晚餐时没什么胃口,马金光喝了一碗辣糊汤,吃了一块饼,就打起了饱嗝。他很久没有饥饿的感觉了,上一次狼吞虎咽,已经是好久以前的事了。记得那年夏天,他和妻子带着上初中的儿子去皖南山区玩,因为突降暴雨,引发了山洪,他们被困在一处无人的山谷里。在溪流中的一块巨石上,三个人紧紧抱在一起,一待就是好几个小时。好在暴雨最终还是停了,山洪也渐渐平息下来。等他们涉险上岸后,早已饥肠辘辘了。那天晚上,在一个山民家,马金光一家三口就着一大锅腊肉烧白菜,大快朵颐,吃得忘乎所以。现在想来,那才是最幸福的时光,可惜,这样的时光已经不会再来了。儿子初中一毕业,就被妻子带去国外生活了。他不赞成孩子这么小就出国,但做过电视台主持人的妻子很喜欢“主持”家里的事,硬是带着儿子去了德国。考大学时,他原本是想让儿子学工商管理专业,便于今后接他的班,但儿子偏偏迷上了歌剧,从德国跑到意大利,学起了美声专业。妻子变化也大,痴迷于购物和旅游,几乎不和马金光联系。马金光觉得自己一下就成了孤家寡人。

吃完饭,马金光便开始在凌云山庄里闲逛。可能因为是旅游淡季,四周很安静。登上主楼的观景台,月光下的八公山就像是一道威严的城墙横亘在他眼前。他突然间便有些心慌。这阵子,他老是莫名其妙地心里发慌,到医院查了个遍,也没查出什么毛病来。

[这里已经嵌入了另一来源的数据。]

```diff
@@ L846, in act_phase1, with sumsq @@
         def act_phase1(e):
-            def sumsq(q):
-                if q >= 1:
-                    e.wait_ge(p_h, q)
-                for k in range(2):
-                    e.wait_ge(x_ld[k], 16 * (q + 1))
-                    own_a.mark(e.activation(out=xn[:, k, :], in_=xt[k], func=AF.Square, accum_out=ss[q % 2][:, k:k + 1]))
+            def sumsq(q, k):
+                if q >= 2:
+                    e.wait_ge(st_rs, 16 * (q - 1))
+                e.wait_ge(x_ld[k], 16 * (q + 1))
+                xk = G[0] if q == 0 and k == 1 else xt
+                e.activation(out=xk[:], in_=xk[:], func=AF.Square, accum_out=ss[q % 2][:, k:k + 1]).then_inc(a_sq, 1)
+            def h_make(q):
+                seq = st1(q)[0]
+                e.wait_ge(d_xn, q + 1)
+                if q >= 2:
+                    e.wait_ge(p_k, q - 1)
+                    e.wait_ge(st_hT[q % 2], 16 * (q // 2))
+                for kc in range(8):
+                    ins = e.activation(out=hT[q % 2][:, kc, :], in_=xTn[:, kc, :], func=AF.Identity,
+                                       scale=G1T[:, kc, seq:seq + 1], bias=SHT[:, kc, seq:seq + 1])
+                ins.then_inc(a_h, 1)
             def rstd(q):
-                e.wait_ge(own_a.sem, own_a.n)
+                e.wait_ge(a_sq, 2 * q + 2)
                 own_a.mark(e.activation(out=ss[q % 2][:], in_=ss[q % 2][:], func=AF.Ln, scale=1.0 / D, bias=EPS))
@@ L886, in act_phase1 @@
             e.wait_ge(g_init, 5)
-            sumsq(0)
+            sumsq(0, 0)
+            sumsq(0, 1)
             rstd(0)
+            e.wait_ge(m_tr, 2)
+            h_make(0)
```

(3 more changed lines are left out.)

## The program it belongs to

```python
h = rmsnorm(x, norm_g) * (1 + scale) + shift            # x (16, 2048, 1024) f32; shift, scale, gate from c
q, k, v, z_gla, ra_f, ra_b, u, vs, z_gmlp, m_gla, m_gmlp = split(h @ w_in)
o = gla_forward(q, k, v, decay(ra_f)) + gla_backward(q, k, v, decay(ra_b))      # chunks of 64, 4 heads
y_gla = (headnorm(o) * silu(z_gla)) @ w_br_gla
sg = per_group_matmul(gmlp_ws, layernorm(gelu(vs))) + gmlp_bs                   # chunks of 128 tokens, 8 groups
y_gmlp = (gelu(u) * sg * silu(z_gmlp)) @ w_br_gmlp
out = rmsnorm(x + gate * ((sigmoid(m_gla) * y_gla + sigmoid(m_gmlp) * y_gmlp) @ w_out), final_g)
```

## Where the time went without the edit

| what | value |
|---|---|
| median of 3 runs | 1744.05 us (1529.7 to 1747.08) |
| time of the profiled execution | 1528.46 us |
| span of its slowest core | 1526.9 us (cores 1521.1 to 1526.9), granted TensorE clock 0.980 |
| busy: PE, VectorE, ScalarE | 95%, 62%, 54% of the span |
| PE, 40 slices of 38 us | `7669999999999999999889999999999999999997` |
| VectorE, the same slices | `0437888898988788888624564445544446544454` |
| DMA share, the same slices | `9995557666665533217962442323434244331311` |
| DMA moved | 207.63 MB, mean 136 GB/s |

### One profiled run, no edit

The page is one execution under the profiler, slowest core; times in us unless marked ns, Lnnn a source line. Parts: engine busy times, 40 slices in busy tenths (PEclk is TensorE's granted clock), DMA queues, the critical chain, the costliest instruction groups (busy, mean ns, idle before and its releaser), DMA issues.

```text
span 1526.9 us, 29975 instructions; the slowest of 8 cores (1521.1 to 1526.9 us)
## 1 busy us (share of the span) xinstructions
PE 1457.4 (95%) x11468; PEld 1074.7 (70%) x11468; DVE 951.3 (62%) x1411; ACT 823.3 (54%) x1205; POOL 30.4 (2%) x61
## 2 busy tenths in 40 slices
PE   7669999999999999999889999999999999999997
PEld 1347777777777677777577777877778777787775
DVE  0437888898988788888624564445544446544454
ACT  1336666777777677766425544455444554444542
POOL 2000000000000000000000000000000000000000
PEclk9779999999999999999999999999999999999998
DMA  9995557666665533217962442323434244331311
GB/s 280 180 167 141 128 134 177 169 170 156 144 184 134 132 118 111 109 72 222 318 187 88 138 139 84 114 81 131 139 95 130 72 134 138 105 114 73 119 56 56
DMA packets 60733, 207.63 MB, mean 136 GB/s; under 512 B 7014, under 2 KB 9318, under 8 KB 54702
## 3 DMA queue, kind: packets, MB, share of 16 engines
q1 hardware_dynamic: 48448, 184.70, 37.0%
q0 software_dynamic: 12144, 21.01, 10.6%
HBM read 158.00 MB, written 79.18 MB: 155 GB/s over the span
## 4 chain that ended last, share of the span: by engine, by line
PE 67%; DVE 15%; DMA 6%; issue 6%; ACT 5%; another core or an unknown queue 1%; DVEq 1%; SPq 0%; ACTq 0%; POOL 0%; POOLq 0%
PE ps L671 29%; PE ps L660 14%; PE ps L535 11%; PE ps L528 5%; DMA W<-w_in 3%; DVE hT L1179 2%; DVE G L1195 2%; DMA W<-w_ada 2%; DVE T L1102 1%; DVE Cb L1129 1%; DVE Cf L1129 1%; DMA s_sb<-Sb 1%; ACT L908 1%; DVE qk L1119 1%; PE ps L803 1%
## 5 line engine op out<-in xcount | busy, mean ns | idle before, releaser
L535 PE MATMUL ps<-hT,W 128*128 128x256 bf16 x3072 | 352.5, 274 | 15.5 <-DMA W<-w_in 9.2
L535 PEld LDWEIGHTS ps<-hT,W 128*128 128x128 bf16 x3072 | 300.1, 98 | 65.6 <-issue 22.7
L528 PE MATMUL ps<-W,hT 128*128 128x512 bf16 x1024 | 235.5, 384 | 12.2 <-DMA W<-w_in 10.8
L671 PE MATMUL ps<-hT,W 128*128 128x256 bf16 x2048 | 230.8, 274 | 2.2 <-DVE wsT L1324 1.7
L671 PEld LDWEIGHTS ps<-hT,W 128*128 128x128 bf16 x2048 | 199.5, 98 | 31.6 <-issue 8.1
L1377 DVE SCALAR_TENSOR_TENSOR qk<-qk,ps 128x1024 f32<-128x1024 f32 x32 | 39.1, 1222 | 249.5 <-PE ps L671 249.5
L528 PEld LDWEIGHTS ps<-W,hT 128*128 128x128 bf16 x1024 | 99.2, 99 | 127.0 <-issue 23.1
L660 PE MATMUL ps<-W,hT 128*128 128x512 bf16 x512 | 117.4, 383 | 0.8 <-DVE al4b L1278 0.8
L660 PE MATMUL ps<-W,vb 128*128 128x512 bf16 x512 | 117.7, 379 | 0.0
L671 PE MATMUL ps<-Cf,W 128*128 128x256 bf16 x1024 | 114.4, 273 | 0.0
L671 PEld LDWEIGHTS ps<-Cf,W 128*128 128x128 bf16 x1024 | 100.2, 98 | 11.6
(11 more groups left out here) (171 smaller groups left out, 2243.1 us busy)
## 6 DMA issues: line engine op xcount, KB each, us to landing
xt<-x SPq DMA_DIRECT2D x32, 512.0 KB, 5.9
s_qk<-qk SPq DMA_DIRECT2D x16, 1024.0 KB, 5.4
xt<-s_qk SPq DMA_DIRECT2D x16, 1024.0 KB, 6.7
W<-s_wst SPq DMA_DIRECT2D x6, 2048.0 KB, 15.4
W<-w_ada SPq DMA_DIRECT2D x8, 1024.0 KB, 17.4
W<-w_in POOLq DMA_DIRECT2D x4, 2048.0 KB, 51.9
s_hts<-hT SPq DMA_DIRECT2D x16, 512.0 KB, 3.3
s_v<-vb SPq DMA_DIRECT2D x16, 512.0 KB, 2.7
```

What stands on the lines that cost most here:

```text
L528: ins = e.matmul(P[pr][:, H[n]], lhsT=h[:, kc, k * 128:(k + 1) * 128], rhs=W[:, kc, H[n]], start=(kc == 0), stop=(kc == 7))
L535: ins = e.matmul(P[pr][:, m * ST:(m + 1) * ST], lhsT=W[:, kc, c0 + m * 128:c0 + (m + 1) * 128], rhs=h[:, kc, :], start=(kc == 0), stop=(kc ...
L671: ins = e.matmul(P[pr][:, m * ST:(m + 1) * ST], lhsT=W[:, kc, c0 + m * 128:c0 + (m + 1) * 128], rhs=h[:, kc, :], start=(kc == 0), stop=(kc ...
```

转过身来,他看到了一处截然不同的景象——数里之外的城市色彩斑斓。他曾经是多么迷恋这撩人的城市夜色啊,在暧昧的灯光里,他和客户们推杯换盏,和女人们周旋缠绵,和兄弟们高歌欢唱……而现在看来,这一切就如一个模糊不清的梦,这座城市也离他越来越远了。

目光迷离,他又想起了家乡淮阳关——最近这段时间,那座淮河边的古镇总是悄无声息地潜入他的脑海。事实上,尽管淮阳关也在本市范围内,但他已经很久没有回去过了。不是他不想回去,而是某种说不清道不明的原因,让他不敢踏上那片土地。

而在这个夜晚,淮阳关始终在马金光脑海里盘旋着。上半夜的遐想,到了下半夜就变成了梦。梦里的淮阳关说话了,说话的那张嘴就是那扇刻着“拱辰”字样的城门洞。他听不清它在说些什么,但能感觉到那是一种召唤,一种魔咒般强烈的召唤。

醒来时是凌晨三点多,马金光躺在那儿,想把梦里的碎片整理一下,但那些碎片却越发分裂,从四面八方撞击着他的神经末梢。他一骨碌爬起身,突然间,有了个想法——他要立马赶到四十公里外的淮阳关去。

马金光开着一辆老式桑塔纳上路了。这是他买的第一辆车,尽管它已经跑了近三十万公里,但他还是没舍得扔掉它,偶尔还开一开。凌晨的马路上空荡荡的,他感觉自己就像是一头逃脱了猎人围捕的麋鹿,正朝着辽阔的荒原奔跑。他喜欢这种在黑暗中自由奔跑的感觉。

车子上了淮河大堤。离淮阳关不远了,他放慢了速度。这时候,一层薄雾悄然泛起,月色渐渐暗了下来,淮河似乎在一片朦胧中深睡不醒。

不远处就是淮阳渡了,他的心突然紧了一下,脑海里再次浮现出那个纠缠他许多年的场景。十九岁那年,他正是从这个渡口离开淮阳关的。那天,父亲一直跟在他后面追,等父亲追到渡口的时候,他坐的渡船已经离岸了。父亲站在那儿,歇斯底里地冲他喊了一句,你走了,以后就别再回淮阳关!他看了一眼父亲无奈的样子,坚定地背过身子……而让他万万没想到的是,自己这一走,却给家庭带来了重大的变故——母亲思郁成疾,不久后就去世了;父亲一年后也消失在淮阳渡,从此音信皆无。人们都说,他父亲是找儿子去了。

马金光把车子停在了渡口附近,然后下车,沿着渡口的那截栈道向水边走去。昏暗的月光下,渡口虚空冷寂,河面上更是一片混沌茫然,就像是来到了传说中的天尽头。

曾几何时,这个既是渡口也是码头的地方,是淮阳关最热闹的场子。也是人们表达情绪的舞台,在那些或离别或相逢的场景中,人们毫不掩饰地流露出欢情愁绪。但随着水运的衰落,淮阳渡渐渐冷清下来了,荒废成了一处遗迹。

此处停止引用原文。